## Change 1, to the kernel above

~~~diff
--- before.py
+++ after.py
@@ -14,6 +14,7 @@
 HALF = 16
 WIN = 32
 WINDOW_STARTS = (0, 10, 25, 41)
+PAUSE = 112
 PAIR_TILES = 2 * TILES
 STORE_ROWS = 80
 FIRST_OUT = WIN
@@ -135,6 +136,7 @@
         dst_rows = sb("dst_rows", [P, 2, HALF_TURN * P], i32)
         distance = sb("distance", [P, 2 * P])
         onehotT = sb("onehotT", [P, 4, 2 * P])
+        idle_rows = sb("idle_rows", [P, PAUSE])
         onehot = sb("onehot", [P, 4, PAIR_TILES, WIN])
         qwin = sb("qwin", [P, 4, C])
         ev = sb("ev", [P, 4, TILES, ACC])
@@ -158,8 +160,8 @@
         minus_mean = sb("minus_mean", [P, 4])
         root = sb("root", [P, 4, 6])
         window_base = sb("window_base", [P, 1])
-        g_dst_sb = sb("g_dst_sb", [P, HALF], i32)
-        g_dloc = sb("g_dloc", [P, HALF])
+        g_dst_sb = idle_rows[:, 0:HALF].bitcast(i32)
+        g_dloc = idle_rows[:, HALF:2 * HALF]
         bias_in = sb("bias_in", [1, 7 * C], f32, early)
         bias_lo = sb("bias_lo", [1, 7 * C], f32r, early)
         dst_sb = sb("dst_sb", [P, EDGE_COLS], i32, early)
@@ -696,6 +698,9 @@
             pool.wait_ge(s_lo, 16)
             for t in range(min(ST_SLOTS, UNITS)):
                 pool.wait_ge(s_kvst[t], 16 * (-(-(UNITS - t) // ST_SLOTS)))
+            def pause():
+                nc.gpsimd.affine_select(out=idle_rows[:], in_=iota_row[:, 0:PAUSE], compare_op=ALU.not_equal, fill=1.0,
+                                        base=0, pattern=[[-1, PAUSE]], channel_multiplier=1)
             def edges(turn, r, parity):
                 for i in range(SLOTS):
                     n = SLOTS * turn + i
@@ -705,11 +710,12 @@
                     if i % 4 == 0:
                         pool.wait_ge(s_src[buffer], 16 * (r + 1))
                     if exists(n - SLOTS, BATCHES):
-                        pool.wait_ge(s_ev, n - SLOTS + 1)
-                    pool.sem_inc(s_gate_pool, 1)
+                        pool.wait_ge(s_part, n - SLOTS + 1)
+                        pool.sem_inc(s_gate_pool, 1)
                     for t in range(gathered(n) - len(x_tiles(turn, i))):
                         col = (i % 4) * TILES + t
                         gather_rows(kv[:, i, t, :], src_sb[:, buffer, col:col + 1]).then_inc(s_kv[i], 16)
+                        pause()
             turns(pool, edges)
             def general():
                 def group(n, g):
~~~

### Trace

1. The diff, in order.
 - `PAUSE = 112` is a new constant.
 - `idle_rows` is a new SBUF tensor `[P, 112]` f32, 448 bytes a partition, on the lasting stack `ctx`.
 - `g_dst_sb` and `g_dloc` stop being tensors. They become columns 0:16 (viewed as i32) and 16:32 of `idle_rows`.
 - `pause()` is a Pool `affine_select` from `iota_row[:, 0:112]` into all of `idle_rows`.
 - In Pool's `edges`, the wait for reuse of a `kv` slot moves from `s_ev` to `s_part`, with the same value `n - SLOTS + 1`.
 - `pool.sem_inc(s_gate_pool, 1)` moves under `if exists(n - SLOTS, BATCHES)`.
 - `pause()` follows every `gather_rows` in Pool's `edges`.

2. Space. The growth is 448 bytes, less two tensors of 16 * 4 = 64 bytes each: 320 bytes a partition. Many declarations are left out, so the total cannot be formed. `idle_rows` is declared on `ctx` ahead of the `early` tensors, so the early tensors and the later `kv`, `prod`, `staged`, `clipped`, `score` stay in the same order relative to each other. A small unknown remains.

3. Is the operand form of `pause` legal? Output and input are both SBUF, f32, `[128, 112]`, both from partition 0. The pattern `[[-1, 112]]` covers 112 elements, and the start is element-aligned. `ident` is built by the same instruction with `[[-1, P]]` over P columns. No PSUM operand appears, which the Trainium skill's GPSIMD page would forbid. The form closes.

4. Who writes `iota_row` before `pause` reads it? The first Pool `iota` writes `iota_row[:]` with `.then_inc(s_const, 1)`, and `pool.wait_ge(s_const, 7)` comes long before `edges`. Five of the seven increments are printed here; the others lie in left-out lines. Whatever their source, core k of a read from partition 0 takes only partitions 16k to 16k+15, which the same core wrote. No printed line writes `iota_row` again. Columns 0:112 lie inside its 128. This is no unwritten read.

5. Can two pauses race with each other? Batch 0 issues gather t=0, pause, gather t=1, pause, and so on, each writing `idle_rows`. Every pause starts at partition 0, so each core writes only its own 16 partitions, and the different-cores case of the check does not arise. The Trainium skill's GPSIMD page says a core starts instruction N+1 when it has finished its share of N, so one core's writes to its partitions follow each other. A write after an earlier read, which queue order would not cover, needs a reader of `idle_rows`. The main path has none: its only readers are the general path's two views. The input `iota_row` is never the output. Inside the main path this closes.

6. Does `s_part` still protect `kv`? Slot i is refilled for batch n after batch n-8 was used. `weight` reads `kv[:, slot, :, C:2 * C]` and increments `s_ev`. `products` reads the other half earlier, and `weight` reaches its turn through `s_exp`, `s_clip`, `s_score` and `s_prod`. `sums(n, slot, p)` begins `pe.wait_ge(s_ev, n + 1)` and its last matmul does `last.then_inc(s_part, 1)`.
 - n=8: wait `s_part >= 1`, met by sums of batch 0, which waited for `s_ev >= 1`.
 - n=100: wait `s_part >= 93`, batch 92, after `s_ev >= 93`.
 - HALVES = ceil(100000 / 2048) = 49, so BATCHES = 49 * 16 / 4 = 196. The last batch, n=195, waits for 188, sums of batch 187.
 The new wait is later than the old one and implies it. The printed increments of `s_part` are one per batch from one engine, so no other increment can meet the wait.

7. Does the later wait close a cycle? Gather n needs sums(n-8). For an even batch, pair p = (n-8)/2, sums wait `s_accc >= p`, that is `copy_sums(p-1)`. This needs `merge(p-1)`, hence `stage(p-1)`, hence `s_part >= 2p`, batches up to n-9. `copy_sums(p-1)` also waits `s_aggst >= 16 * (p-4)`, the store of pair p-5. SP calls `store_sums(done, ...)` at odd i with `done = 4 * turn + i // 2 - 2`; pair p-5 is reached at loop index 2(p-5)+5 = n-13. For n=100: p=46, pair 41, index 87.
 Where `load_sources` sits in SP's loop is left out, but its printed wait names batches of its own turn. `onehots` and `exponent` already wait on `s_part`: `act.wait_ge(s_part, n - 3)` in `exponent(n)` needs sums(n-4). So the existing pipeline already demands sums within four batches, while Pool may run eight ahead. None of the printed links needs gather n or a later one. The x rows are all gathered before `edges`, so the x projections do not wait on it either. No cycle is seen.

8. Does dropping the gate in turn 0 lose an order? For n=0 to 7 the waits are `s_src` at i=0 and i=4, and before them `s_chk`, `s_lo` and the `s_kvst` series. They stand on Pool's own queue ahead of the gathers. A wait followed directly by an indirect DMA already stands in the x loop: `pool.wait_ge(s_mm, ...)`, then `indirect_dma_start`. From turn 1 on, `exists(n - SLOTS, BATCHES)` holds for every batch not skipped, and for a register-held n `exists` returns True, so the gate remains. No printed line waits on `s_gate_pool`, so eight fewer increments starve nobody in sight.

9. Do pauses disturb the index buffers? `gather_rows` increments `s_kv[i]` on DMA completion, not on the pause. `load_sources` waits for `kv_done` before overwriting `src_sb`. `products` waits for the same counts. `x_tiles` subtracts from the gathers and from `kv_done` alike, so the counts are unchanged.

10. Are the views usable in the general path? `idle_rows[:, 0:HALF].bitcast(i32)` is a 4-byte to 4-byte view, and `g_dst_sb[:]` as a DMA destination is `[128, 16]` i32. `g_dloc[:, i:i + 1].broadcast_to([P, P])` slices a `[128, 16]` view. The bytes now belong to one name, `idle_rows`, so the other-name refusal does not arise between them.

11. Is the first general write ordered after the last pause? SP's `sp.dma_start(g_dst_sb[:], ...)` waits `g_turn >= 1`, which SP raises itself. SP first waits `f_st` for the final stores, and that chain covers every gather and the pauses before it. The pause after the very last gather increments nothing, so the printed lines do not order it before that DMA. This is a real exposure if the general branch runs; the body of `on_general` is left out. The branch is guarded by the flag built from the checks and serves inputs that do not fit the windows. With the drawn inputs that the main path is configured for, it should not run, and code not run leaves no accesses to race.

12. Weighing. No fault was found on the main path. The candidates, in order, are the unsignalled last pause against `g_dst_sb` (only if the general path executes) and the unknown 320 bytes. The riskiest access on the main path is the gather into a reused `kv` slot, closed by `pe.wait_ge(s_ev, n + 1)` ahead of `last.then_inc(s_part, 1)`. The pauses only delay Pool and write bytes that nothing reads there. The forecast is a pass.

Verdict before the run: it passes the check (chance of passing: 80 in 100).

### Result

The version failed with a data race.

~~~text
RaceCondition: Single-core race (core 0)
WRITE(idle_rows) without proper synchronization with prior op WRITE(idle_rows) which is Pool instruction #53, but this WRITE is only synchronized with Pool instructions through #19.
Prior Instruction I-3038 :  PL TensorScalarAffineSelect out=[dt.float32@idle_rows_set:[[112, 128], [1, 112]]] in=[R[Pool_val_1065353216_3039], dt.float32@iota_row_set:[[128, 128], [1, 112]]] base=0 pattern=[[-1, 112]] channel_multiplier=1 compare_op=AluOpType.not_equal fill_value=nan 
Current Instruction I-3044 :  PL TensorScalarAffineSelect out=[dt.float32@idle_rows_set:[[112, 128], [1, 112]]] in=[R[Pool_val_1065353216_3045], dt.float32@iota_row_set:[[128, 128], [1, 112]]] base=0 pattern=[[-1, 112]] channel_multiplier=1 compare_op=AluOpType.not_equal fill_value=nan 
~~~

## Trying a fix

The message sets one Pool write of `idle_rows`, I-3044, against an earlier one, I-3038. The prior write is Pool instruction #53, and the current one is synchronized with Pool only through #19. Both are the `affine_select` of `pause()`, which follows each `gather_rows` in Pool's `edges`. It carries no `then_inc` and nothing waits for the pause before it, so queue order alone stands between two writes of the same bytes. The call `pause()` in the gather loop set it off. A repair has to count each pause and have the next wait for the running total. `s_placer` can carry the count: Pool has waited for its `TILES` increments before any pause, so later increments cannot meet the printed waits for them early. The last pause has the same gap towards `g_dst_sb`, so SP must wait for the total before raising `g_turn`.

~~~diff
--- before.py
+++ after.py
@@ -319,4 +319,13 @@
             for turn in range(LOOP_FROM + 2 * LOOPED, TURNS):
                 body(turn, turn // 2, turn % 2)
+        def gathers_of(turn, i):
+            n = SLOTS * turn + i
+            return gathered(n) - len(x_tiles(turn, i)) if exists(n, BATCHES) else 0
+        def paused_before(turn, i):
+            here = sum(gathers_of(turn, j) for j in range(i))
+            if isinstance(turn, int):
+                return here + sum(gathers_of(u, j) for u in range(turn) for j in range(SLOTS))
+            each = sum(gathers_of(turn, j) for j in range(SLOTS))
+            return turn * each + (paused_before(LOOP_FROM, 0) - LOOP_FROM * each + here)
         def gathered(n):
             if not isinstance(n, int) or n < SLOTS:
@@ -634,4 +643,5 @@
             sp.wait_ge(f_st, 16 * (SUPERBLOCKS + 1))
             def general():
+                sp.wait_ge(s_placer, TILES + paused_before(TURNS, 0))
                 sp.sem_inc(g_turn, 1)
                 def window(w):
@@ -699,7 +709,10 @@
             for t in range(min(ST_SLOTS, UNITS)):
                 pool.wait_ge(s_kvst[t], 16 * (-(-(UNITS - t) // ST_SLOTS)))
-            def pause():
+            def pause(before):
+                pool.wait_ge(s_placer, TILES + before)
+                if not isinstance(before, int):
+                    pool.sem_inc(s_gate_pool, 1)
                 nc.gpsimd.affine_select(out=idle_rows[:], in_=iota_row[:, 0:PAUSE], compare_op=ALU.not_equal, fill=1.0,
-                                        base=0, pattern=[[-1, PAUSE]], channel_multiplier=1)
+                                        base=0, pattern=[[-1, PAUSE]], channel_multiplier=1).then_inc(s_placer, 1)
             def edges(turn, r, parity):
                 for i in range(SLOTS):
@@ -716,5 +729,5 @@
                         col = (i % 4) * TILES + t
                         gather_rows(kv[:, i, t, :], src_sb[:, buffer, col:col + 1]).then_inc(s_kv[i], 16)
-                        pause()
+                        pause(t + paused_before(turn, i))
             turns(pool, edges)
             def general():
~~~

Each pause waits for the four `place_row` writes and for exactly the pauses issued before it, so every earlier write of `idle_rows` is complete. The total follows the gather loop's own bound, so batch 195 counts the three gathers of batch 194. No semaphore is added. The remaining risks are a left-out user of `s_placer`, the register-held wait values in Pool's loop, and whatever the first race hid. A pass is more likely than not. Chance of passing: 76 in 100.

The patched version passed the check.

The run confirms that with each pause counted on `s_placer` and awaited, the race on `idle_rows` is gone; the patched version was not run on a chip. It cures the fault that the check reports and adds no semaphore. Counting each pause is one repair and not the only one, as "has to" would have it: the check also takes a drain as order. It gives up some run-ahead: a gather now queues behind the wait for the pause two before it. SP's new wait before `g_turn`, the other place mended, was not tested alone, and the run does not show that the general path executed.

____

» Exercise description
Only the lines above starting with the one with "new SBUF tensor" and going through the one with "into all of" are to be copied, word for word and with both ends kept.

» Response to this task
 - `idle_rows` is a new SBUF tensor `[P, 112]` f32, 448 bytes a partition, on the lasting stack `ctx`.
 - `g_dst_sb` and `g_dloc` stop being tensors. They become columns 0:16 (viewed as i32) and 16:32 of `idle_rows`.
 - `pause()` is a Pool `affine_select` from `iota_row[:, 0:112]` into all of `idle_rows`.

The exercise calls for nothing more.